**THE PROBLEM**. Look for "range" in each line of the records, and copy the lines that have it.

-*-*-

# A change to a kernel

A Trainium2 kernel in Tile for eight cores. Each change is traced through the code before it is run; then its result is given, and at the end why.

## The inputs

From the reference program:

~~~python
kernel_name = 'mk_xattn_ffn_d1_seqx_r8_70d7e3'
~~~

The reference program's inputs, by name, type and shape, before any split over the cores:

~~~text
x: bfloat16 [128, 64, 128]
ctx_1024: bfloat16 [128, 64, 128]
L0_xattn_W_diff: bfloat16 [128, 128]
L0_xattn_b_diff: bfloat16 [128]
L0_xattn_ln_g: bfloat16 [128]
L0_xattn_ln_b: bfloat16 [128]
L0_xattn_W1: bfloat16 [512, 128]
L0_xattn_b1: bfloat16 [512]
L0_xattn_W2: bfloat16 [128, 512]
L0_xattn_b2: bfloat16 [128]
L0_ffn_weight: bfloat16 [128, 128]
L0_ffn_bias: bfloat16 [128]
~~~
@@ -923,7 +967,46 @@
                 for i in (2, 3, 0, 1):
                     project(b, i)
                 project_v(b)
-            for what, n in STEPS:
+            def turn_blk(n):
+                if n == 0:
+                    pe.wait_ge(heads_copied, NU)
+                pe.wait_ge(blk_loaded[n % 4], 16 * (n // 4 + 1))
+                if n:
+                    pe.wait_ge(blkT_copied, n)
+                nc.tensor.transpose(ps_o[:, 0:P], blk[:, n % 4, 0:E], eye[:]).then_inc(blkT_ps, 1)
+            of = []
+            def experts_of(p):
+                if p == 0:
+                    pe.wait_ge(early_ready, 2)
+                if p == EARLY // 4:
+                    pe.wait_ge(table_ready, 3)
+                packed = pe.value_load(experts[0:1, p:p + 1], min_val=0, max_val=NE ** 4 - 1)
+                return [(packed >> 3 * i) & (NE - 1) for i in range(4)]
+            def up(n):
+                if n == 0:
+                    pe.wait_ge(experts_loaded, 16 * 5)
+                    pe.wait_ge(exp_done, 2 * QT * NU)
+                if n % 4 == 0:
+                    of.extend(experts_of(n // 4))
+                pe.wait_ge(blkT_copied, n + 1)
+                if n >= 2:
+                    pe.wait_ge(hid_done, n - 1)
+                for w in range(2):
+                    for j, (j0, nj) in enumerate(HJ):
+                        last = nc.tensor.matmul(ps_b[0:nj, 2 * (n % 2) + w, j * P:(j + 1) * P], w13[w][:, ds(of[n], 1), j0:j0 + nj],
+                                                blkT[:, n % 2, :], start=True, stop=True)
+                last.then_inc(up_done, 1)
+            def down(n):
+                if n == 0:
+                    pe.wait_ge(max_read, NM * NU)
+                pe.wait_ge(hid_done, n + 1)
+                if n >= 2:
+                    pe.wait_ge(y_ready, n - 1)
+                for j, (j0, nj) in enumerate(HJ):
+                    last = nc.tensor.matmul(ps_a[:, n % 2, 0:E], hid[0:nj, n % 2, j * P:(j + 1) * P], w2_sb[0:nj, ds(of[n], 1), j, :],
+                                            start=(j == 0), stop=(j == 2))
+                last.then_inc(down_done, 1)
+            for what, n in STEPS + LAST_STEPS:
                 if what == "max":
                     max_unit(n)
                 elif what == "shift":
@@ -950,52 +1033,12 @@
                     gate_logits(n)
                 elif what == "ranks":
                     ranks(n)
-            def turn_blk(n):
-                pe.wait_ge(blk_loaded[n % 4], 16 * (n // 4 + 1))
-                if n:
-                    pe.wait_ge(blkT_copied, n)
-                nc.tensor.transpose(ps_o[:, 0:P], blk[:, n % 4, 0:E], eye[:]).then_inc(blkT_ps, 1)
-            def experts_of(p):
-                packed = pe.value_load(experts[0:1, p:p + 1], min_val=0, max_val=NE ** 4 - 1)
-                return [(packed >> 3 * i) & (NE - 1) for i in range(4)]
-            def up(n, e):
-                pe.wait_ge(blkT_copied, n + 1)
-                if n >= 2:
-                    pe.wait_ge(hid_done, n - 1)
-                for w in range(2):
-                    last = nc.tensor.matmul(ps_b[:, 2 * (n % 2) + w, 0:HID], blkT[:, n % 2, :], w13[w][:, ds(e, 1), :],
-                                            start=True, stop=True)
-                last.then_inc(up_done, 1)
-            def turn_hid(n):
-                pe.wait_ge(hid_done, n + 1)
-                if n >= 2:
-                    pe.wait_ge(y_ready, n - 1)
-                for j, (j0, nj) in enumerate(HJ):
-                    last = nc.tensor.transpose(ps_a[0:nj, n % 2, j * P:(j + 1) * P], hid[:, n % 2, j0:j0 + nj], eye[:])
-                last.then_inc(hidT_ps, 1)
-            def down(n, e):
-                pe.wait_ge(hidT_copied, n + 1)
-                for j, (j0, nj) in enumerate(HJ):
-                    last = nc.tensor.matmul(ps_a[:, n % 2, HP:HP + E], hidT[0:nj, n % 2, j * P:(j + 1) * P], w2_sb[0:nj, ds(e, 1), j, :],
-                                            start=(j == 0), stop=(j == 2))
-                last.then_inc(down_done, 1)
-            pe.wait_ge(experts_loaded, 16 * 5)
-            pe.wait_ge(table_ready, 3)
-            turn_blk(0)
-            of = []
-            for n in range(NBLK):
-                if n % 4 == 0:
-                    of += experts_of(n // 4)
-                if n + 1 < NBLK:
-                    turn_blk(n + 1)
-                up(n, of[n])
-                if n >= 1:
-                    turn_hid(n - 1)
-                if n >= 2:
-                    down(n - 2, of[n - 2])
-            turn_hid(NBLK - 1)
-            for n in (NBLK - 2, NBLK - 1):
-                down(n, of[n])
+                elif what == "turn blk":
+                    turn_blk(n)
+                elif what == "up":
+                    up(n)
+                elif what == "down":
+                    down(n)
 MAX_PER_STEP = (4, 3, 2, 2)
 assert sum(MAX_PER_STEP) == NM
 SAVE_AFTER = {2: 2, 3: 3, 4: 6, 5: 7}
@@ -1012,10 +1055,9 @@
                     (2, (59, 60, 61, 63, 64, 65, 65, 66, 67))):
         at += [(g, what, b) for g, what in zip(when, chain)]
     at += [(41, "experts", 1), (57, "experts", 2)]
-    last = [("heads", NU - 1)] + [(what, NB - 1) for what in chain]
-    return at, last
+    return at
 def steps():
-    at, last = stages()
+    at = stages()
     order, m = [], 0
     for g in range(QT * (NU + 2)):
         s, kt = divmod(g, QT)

-*-*-

**ANSWER SPACE**.
+                return [(packed >> 3 * i) & (NE - 1) for i in range(4)]
+                for w in range(2):
-                return [(packed >> 3 * i) & (NE - 1) for i in range(4)]
-                for w in range(2):
-            for n in range(NBLK):
     for g in range(QT * (NU + 2)):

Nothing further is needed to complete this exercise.